Deividas wrote:
OK, let assume that a query does return duplicate results. In that case what is the logic behind removing the TOP(10)? The query would return 10 results with duplicates, which could be exactly what I'm expecting so why is that bad in any way?
That's a discussion which has been held a couple of times, so I won't rehash it here
. Our framework from the beginning has been focusing on returning the data you are interested in. So if you do a Take(10) (or in our own api fetch 10 rows), you don't want 10 duplicate rows, but 10 rows. E.g. when you fetch customers with a filter on order, using a join with order, you get duplicate rows. Fetching the customer entities will filter out duplicates. This is done across the board, so also for projections.
The same thing is true for paging. If you page from 1 page to the other, you want actual data, not the same page with duplicate rows. As paging on the server side requires that the set which is paged has unique rows (otherwise it doesn't work), the query has to make sure there are unique rows. This requires Distinct.
This means that to do a server side limit, it has to be sure there are no duplicate rows. If distinct hasn't been specified (which is the case in a Linq query for example), and joins are in the query, it can't guarantee that the set has unique rows, so it will switch to client-side limiting and distinct filtering. Specifying Distinct() makes this work. Client-side filtering/limiting uses the datareader to filter/limit rows, and fetches 1 row at a time from the datareader, so it doesn't fetch the complete set.
Your query could result in duplicates:
select customerid from customers join orders on customers.customerid = orders.customerid
gives duplicate customerids, because the join is a 1:n.
This behavior is in our framework for many years and therefore we can't (and actually we won't) change it. We wont change it because it's consistent with the entity fetch logic we have.

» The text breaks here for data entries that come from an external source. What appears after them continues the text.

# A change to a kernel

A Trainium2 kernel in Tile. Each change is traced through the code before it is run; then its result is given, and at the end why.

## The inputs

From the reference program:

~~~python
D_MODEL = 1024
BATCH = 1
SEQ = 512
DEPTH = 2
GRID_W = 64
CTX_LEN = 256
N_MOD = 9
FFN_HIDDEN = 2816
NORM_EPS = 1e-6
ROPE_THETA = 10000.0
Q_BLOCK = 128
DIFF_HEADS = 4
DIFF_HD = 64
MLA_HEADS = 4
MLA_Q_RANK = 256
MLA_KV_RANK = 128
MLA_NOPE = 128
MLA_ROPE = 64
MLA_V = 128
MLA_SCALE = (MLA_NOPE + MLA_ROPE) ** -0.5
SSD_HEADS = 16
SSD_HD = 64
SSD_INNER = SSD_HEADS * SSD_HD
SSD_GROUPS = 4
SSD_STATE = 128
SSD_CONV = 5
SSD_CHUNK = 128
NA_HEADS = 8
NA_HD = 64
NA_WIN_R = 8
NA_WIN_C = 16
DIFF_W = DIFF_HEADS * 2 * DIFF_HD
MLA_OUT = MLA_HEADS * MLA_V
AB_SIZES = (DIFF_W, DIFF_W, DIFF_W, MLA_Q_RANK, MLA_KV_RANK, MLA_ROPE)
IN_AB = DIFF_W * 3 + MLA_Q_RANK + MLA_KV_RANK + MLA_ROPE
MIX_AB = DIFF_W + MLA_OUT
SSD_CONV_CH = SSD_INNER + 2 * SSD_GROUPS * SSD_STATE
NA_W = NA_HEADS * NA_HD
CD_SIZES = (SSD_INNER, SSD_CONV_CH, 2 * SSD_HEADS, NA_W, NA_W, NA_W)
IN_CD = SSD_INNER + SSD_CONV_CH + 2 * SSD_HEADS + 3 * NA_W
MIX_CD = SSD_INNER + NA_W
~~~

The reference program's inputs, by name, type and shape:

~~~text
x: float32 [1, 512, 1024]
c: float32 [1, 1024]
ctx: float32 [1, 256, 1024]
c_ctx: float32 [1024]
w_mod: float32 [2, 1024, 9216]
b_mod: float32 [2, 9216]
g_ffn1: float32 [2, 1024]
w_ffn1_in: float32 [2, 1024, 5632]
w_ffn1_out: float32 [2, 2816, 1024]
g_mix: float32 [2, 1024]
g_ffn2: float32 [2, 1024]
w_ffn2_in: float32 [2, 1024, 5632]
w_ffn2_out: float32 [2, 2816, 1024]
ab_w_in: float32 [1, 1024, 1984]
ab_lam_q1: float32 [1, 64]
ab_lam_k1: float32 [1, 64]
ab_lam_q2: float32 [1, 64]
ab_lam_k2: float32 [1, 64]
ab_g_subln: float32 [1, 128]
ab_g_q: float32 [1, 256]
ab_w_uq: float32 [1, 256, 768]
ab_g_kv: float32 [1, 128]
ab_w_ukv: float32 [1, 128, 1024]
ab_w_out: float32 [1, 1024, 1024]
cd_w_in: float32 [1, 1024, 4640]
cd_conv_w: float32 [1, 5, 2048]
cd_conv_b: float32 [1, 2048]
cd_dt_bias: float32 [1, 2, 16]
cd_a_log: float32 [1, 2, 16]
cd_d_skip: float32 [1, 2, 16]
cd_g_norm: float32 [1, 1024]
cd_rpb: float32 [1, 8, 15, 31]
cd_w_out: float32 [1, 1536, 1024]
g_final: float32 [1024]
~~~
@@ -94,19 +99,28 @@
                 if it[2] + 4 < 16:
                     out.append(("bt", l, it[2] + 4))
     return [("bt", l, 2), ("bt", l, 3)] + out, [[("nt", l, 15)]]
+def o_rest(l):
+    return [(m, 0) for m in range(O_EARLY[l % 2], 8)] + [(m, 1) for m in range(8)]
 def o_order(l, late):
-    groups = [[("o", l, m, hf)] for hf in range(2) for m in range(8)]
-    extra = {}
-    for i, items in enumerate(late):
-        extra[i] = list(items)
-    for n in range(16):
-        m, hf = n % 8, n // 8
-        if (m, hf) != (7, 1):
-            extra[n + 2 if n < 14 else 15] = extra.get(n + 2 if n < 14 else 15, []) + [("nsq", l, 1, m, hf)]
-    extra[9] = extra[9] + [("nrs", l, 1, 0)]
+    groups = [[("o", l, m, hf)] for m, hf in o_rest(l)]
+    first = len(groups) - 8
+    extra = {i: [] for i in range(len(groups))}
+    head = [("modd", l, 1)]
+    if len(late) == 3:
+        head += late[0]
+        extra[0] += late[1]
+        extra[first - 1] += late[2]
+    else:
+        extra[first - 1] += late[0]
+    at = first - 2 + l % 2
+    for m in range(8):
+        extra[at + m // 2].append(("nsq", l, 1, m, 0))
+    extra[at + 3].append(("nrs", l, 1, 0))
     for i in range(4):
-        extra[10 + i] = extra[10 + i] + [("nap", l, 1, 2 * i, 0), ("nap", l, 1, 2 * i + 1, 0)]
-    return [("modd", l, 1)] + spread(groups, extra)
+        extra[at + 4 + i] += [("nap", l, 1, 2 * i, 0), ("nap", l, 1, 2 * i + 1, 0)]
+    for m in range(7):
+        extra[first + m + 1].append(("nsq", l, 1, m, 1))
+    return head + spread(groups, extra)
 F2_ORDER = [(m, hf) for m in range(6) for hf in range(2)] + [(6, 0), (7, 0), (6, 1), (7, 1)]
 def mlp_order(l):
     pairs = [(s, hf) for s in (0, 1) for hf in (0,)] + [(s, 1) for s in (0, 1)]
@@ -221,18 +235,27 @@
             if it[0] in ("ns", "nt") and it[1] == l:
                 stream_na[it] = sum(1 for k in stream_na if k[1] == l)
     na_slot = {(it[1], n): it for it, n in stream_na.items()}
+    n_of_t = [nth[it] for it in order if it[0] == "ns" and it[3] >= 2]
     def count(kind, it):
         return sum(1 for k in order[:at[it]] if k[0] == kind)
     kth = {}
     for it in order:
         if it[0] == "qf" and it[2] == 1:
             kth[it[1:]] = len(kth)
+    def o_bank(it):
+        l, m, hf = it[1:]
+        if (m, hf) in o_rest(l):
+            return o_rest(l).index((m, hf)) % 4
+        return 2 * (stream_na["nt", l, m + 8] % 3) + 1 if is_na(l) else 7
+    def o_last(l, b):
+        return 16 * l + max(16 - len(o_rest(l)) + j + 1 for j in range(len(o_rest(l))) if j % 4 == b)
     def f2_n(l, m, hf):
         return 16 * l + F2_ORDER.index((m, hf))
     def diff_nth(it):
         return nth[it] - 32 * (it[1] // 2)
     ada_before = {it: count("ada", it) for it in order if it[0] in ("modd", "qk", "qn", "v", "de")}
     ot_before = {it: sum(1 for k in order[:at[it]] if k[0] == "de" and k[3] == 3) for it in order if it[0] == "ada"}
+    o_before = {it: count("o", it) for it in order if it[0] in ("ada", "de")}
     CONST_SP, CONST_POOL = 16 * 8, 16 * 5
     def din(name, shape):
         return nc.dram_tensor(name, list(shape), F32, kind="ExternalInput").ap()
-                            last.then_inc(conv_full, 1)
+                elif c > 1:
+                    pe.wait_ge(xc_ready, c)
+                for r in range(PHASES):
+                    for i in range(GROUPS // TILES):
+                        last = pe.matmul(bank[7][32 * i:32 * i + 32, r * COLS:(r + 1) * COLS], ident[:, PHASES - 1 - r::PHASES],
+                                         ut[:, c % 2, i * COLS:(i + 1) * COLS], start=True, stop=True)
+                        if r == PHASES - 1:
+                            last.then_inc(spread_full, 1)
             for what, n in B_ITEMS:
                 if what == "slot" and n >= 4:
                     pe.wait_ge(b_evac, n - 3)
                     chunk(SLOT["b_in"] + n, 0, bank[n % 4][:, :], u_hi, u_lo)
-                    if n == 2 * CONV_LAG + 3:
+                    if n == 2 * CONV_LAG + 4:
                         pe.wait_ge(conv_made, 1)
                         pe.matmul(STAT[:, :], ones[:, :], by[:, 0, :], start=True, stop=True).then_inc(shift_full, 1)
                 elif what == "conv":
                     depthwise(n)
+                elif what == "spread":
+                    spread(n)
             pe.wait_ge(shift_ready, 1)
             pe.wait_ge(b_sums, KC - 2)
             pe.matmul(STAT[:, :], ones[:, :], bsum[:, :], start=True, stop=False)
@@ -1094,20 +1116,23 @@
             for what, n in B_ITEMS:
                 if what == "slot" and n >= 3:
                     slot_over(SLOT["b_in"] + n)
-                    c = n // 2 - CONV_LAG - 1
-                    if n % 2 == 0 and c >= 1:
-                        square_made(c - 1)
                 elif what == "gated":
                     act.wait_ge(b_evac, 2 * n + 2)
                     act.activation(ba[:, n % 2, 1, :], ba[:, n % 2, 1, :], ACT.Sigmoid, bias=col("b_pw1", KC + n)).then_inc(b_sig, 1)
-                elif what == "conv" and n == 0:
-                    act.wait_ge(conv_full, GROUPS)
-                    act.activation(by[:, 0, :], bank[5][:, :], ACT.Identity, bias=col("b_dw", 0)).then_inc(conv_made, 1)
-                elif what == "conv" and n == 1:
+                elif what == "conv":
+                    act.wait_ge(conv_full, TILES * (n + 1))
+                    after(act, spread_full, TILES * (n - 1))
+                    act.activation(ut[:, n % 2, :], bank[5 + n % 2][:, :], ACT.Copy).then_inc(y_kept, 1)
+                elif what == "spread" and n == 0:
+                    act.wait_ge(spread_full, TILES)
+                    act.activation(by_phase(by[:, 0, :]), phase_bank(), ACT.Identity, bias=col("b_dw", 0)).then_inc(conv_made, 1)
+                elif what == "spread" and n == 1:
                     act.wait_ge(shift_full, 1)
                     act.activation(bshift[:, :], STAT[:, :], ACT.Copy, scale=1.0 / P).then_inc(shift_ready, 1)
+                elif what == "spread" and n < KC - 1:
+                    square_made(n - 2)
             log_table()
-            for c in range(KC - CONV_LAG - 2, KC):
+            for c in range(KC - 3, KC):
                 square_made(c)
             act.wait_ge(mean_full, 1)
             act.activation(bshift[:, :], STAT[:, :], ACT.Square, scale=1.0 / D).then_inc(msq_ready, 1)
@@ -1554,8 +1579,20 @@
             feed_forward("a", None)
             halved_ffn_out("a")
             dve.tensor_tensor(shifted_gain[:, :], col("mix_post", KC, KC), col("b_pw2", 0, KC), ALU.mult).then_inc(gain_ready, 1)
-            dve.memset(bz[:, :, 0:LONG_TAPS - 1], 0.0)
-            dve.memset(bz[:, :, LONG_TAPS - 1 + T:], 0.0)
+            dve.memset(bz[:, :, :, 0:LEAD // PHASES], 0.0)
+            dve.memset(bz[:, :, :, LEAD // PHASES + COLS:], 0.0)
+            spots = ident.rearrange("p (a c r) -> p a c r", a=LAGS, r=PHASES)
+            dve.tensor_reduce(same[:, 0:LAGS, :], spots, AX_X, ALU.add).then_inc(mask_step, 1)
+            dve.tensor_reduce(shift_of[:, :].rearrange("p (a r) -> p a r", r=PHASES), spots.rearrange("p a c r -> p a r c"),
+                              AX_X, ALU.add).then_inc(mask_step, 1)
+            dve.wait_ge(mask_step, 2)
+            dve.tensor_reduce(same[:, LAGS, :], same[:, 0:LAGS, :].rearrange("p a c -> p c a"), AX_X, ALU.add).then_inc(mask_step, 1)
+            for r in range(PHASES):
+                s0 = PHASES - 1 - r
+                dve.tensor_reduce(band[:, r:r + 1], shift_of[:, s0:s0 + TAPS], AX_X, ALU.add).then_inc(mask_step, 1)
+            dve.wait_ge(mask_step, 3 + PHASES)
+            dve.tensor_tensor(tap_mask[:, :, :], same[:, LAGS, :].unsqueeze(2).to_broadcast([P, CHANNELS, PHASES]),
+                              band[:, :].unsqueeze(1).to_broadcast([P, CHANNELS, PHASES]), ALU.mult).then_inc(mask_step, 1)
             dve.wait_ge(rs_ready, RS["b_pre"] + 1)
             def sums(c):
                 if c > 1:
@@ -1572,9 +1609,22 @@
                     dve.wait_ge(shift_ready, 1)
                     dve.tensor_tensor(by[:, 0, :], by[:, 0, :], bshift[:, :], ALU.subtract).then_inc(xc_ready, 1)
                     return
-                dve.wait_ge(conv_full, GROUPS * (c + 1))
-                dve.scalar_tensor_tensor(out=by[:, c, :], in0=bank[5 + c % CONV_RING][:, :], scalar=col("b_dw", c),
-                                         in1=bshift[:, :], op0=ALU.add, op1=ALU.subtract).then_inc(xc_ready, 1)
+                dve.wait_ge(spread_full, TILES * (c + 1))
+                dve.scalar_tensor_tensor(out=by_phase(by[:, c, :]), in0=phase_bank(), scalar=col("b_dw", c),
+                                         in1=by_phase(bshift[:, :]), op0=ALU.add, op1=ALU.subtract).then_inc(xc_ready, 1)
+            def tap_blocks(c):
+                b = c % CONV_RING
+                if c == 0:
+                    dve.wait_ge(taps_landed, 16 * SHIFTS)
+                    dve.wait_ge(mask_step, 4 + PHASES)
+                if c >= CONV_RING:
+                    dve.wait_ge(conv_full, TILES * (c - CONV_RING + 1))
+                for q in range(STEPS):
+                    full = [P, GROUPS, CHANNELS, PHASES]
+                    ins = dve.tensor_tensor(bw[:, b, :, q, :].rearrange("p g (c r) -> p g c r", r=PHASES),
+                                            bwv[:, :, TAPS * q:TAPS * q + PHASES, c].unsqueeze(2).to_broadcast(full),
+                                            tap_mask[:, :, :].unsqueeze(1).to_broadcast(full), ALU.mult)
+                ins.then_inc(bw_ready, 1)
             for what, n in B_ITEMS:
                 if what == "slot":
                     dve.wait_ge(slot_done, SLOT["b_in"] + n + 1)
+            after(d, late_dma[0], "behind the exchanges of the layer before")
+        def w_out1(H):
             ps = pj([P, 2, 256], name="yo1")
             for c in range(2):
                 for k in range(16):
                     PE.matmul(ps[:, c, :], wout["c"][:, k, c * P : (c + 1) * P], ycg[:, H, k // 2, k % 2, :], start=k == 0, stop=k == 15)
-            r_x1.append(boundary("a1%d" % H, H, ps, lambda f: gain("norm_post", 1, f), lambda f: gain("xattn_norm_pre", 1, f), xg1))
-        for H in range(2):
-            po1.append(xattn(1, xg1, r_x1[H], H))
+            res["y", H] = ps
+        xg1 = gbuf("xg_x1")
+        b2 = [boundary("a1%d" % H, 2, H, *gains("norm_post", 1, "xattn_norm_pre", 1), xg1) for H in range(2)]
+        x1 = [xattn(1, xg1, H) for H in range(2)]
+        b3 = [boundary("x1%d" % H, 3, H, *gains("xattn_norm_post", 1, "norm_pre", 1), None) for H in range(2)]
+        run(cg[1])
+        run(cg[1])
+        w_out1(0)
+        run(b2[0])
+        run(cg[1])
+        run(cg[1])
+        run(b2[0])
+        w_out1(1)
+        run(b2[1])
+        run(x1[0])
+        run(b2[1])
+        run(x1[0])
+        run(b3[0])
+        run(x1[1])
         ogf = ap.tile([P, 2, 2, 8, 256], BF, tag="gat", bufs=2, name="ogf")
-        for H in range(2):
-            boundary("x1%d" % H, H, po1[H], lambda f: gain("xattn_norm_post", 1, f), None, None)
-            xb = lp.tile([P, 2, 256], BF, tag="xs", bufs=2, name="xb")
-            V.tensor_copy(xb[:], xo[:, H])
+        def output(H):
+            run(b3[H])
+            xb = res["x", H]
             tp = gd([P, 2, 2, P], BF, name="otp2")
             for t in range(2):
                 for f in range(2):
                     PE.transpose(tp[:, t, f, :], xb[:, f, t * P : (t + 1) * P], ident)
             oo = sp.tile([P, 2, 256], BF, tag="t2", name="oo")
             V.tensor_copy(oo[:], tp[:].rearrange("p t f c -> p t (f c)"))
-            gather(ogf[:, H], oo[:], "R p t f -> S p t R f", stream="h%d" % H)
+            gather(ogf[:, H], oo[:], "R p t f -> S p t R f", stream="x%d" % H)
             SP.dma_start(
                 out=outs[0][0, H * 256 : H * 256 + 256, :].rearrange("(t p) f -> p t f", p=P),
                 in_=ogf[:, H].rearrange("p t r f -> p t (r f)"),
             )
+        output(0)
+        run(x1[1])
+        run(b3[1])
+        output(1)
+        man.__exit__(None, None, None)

However, as some of you want to get duplicate rows with a take, page (I really have no idea why on earth one wants that, but alas... ), we'll add a feature to 3.1 which allows you to define the behavior of distinct in limited projections (like Take(), paging). In practice this won't be something you'd need however, as the data will be used somewhere and if you have to deal with duplicate rows (which have no meaning. If you want to count things, run a groupby with count), this always leads to unwanted behavior: the duplicate data has no meaning, it's the same as the other data already read.